As part of the Nice referendum campaign, the Government made a declaration at the EU summit in Seville in June stating inter alia: "Ireland is not bound by any mutual defence commitment." This declaration was noted in a European Council declaration that stated the council's belief that Nice would not alter the security position of Ireland as outlined in the Government's declaration.

What legal status do the declarations have? The abortion issue was previously dealt with by way of a protocol to the treaties, and there are four protocols attached to the Nice Treaty. Article 311 (formerly Article 239) of the European Community Treaty states: "The protocols annexed to this treaty by common accord of the member-states shall form an integral part thereof." There is no such provision in European law relating to "declarations".

This distinction is crucial when it is borne in mind that it will not be the European Council who will have to interpret the declaration's legal significance, but the European Court of Justice. The court would be duty bound to consider the Treaty of Nice, as adopted by the member-states. Some of these states have already adopted Nice without, of course, any reference to a declaration that was not then in being.

As part of a two-pronged referendum strategy, the Government has, however, told us it will enshrine the principal of neutrality in Bunreacht na hÉireann.

The Article as proposed, would provide that: "Ireland shall not be a member of any organisation or party to any international agreement or arrangement whereby it becomes bound to commit its military aid to the defence of another state or states in any circumstances which constrain the freedom of the State to determine in any case whether to engage in or to continue such action."

It has been argued by Fine Gael among others, that such a wording, which seems to protect neutrality at face value, would in fact allow the State to join the North Atlantic Treaty Organisation for example, on the basis that each NATO state is free to commit troops, or not, even in circumstances where one of their number has been attacked.

The proposed constitutional amendment makes no explicit reference to neutrality. It seems to prohibit binding mutual defence pacts, but would do nothing to prevent "voluntary" involvement in the military adventures of Western powers.

The amendment is a measure designed to sway marginal voters to vote for Nice this time, rather than an instrument designed to serve any purpose in terms of constitutional law or foreign policy.

That this is the case is understandable. Any explicit reference to neutrality might allow citizens to object, for example, to US Air Force planes being afforded training facilities in this jurisdiction as they were recently, while they are actively engaged in an ongoing war, or to allow them to use our international airfields to prosecute that war.

So, even on the ground of neutrality, which the Government has identified as the primary reason for the rejection of the treaty, what the people of Ireland are being offered as an inducement to vote Yes is really a confidence trick.

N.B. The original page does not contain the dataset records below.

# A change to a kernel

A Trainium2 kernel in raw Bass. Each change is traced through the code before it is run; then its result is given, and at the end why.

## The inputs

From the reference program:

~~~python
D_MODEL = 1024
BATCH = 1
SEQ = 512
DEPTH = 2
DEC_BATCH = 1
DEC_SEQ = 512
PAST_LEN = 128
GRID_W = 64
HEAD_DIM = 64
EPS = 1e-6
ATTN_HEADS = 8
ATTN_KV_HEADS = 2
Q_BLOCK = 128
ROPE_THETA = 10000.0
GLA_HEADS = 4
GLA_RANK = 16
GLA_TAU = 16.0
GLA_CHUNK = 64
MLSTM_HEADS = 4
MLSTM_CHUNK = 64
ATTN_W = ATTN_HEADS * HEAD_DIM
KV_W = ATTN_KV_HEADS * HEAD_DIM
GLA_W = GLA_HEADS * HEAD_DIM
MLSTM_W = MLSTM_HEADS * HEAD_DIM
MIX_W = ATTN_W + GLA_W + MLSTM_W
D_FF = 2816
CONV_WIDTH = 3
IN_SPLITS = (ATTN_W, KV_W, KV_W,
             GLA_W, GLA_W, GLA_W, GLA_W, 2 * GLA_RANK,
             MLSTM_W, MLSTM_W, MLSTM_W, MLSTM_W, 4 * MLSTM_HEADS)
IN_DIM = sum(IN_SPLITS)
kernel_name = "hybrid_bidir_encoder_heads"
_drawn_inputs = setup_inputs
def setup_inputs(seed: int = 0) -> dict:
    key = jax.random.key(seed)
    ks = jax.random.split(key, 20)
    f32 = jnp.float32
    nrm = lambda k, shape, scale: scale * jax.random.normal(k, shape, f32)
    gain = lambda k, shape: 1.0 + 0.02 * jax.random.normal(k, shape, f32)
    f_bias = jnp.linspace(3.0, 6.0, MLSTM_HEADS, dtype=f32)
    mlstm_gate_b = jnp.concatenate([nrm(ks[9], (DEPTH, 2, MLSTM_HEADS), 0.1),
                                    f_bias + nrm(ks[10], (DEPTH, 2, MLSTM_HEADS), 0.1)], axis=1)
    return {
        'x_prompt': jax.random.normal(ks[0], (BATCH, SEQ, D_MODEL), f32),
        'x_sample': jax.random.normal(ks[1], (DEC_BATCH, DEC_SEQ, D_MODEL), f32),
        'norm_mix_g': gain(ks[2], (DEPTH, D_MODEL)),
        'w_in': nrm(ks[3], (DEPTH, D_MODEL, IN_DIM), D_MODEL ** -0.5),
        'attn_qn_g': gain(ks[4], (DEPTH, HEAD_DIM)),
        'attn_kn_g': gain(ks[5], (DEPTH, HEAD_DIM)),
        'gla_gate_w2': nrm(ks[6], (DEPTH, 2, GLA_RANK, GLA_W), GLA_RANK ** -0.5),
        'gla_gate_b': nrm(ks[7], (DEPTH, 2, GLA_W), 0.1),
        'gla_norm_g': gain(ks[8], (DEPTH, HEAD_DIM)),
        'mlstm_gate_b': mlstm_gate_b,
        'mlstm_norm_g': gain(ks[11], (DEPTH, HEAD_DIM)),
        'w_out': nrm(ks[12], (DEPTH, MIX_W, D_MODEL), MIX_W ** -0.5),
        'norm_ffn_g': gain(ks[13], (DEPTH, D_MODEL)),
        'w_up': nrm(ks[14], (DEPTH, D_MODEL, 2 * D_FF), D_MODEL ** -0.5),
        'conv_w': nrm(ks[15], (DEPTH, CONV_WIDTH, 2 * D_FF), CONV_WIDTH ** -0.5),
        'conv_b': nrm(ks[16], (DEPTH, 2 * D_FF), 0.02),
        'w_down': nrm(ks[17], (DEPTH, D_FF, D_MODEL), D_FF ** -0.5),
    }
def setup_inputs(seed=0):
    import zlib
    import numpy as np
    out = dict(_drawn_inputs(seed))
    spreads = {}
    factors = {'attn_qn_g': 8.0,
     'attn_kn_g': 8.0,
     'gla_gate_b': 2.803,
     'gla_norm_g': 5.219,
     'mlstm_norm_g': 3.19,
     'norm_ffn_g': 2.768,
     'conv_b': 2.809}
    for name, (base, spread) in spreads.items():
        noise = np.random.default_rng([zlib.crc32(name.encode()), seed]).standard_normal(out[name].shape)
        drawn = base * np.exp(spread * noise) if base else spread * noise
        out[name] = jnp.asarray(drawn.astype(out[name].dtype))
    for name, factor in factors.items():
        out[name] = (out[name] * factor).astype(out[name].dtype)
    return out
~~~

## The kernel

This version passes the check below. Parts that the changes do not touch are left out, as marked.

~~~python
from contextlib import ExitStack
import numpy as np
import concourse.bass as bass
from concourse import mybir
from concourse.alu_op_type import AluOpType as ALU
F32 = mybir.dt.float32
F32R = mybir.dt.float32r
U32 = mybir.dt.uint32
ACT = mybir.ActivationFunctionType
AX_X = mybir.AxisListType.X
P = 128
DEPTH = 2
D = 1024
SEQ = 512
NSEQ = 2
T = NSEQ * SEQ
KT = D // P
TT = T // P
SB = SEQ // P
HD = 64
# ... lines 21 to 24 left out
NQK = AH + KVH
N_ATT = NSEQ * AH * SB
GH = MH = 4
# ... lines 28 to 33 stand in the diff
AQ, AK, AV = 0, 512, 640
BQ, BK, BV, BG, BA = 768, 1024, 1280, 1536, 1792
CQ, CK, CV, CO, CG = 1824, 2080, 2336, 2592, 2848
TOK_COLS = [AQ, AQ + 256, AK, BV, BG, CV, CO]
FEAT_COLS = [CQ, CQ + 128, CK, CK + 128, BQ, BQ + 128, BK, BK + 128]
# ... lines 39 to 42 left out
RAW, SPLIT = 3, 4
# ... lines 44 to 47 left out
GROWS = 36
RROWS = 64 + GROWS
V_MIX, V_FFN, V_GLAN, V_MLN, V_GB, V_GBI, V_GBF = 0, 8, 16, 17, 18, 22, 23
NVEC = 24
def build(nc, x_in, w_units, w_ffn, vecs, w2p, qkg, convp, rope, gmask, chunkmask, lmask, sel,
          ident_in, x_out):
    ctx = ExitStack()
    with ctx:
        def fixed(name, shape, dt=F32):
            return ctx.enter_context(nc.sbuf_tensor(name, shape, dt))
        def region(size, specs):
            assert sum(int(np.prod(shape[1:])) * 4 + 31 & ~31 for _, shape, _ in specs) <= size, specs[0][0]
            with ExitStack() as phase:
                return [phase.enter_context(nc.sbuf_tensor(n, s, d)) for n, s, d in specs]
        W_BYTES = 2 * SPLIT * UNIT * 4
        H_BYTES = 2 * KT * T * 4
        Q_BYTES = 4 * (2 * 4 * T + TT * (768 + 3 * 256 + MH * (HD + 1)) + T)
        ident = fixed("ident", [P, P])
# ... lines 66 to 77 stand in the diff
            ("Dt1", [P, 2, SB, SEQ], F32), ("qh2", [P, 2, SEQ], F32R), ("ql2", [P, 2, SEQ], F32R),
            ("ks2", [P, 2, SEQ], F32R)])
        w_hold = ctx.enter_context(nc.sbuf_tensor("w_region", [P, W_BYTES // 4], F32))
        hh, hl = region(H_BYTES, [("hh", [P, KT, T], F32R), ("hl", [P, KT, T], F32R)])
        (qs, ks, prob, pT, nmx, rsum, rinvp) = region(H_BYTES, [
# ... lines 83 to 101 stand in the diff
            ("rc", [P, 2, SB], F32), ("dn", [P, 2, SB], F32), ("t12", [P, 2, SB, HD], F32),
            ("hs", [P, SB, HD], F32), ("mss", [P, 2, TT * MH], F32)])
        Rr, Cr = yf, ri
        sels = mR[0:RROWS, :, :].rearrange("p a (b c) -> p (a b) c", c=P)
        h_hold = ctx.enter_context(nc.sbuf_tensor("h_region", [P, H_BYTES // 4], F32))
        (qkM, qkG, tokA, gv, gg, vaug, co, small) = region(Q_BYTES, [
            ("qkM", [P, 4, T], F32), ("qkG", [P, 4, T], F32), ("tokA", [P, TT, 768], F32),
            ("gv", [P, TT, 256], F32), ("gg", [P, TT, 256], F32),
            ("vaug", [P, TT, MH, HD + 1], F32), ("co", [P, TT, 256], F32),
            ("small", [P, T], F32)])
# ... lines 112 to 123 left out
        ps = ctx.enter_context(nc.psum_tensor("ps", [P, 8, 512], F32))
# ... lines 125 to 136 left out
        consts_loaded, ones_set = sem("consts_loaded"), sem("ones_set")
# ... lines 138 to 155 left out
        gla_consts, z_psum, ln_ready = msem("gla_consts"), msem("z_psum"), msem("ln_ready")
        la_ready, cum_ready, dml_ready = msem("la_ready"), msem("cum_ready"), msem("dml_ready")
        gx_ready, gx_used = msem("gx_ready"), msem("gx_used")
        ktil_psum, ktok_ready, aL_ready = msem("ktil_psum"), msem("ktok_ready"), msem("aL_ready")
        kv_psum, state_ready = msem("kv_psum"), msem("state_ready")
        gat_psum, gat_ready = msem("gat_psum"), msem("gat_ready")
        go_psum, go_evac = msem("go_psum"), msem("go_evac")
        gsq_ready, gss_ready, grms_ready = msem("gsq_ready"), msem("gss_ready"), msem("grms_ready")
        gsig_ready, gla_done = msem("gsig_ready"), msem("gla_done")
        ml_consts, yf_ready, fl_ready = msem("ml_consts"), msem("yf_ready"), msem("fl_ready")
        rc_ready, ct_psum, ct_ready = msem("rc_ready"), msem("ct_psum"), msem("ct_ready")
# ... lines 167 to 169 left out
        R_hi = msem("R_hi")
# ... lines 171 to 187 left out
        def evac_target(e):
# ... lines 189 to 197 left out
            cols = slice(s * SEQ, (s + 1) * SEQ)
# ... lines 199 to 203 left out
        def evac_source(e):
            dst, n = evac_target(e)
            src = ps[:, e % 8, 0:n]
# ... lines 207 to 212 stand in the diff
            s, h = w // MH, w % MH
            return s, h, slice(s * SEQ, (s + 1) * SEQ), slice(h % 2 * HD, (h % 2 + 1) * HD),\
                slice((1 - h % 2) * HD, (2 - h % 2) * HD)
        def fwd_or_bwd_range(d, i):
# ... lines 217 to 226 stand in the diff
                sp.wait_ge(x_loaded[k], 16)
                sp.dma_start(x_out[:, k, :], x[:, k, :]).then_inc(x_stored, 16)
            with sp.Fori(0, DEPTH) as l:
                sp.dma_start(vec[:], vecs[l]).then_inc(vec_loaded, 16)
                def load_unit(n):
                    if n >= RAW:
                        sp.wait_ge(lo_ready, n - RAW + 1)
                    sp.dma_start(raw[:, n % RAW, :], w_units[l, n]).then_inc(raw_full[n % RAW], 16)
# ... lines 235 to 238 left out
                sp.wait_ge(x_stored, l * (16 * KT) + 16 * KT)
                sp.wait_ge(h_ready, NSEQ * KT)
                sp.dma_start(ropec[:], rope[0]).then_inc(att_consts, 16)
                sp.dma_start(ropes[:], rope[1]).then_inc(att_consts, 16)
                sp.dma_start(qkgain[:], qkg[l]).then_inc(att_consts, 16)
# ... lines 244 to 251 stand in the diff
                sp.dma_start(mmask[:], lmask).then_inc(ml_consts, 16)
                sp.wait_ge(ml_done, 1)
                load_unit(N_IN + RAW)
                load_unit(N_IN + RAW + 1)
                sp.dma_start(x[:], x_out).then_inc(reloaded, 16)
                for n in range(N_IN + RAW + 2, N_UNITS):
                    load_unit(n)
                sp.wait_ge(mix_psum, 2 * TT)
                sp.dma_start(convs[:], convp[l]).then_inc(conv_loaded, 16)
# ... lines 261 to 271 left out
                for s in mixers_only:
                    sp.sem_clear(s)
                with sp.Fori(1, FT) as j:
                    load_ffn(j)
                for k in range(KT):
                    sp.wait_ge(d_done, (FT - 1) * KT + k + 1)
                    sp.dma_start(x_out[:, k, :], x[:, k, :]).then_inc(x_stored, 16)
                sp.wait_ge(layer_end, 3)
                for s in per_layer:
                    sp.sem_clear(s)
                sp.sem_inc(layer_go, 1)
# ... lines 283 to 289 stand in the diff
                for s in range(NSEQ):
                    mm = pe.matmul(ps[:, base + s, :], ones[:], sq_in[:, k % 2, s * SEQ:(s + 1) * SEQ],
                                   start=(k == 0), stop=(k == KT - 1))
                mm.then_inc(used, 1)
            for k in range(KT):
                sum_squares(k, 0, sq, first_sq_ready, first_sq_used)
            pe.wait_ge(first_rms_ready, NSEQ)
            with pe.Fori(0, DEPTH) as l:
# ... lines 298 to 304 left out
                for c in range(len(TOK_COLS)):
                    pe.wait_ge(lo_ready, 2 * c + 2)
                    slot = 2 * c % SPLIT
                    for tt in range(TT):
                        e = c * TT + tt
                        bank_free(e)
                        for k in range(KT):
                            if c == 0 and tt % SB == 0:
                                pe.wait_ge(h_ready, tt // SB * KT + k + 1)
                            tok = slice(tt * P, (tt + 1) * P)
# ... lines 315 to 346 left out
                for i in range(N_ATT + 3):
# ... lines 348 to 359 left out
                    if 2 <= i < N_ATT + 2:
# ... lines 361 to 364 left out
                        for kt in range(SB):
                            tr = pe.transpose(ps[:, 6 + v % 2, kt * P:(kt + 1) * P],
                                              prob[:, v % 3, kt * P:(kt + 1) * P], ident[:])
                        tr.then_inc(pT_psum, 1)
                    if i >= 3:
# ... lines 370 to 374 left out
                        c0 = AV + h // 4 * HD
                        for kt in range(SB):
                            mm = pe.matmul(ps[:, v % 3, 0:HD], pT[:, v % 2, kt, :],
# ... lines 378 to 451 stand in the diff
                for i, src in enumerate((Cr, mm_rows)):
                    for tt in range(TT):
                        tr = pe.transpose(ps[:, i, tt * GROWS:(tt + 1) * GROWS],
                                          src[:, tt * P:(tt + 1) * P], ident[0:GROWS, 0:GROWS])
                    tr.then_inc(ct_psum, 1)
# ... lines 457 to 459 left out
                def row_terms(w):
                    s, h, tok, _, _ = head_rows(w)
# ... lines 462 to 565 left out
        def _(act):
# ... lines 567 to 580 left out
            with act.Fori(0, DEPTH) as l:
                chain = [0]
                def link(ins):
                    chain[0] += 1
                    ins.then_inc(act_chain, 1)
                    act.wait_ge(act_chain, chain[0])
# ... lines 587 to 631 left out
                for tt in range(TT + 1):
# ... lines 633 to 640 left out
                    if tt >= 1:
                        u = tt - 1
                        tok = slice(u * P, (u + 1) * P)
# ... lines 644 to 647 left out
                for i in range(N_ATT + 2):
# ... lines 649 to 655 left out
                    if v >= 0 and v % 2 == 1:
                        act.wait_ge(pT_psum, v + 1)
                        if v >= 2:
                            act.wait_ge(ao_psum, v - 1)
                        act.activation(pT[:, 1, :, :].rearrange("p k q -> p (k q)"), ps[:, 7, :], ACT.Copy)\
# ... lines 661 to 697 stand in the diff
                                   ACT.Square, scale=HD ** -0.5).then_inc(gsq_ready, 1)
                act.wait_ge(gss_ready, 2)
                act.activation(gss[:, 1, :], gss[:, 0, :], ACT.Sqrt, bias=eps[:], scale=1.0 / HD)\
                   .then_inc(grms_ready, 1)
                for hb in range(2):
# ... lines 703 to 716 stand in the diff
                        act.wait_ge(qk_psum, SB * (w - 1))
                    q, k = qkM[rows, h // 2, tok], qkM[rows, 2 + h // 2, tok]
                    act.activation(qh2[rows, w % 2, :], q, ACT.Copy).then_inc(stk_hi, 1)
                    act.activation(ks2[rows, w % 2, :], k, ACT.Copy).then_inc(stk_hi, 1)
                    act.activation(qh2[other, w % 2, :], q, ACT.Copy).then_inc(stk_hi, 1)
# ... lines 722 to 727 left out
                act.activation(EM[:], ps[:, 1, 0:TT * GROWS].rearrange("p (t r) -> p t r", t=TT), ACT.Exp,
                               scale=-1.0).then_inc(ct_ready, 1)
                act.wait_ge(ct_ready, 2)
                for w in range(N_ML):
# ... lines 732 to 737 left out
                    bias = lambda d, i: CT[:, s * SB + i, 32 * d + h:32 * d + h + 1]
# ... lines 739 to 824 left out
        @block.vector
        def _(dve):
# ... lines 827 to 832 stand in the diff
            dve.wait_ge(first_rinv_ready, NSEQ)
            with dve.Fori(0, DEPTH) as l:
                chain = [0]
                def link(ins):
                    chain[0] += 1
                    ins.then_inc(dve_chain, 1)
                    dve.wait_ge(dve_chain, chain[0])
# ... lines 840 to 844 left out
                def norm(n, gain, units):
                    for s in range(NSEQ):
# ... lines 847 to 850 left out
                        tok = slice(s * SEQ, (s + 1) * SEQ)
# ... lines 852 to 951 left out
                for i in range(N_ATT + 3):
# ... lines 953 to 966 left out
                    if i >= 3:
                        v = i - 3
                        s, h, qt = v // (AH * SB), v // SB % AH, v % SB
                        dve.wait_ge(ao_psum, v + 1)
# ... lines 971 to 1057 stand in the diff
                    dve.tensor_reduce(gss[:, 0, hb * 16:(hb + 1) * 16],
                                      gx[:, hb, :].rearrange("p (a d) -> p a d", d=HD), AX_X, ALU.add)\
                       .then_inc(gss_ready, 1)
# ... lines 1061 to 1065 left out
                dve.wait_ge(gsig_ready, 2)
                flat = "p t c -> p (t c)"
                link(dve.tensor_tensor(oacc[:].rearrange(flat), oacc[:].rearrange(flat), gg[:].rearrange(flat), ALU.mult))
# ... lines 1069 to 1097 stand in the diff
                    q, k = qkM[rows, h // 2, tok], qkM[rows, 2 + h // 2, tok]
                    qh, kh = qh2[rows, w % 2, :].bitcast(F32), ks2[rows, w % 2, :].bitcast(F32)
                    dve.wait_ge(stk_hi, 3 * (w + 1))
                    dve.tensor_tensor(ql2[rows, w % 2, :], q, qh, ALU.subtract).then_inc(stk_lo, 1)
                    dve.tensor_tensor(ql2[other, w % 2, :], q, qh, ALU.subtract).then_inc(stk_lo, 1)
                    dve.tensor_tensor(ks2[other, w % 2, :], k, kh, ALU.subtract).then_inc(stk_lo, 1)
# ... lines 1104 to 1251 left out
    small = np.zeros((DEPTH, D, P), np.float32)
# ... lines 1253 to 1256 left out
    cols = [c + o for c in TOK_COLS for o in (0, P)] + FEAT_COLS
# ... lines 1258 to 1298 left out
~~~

The incorporation of a positive statement of neutrality in Bunreacht na hÉireann and a legally effective guarantee of that neutrality at the European level, are the minimum which would be needed to sway minds on this issue.

Neutrality was one of many issues that have led to the rejection of Nice. There has been little or no debate in the Irish media about the other issues - the democratic deficit in the EU, the unaccountability of the Commission and the European Council, or the failure of the EU to incorporate the European Convention on Human Rights.

It is essential that these aspects of the debate are not overlooked or glossed over. For us and for the vast majority of those opposed to the Nice Treaty, enlargement is not the issue. We are not opposed to enlargement and it can proceed if Nice is rejected.

Furthermore, we do not regard immigration as an issue in this referendum.

The question must be asked of those advocating a Yes vote: If the Irish people once again decide to reject the Treaty of Nice, will that decision, finally, be accepted by the political elites at home and abroad?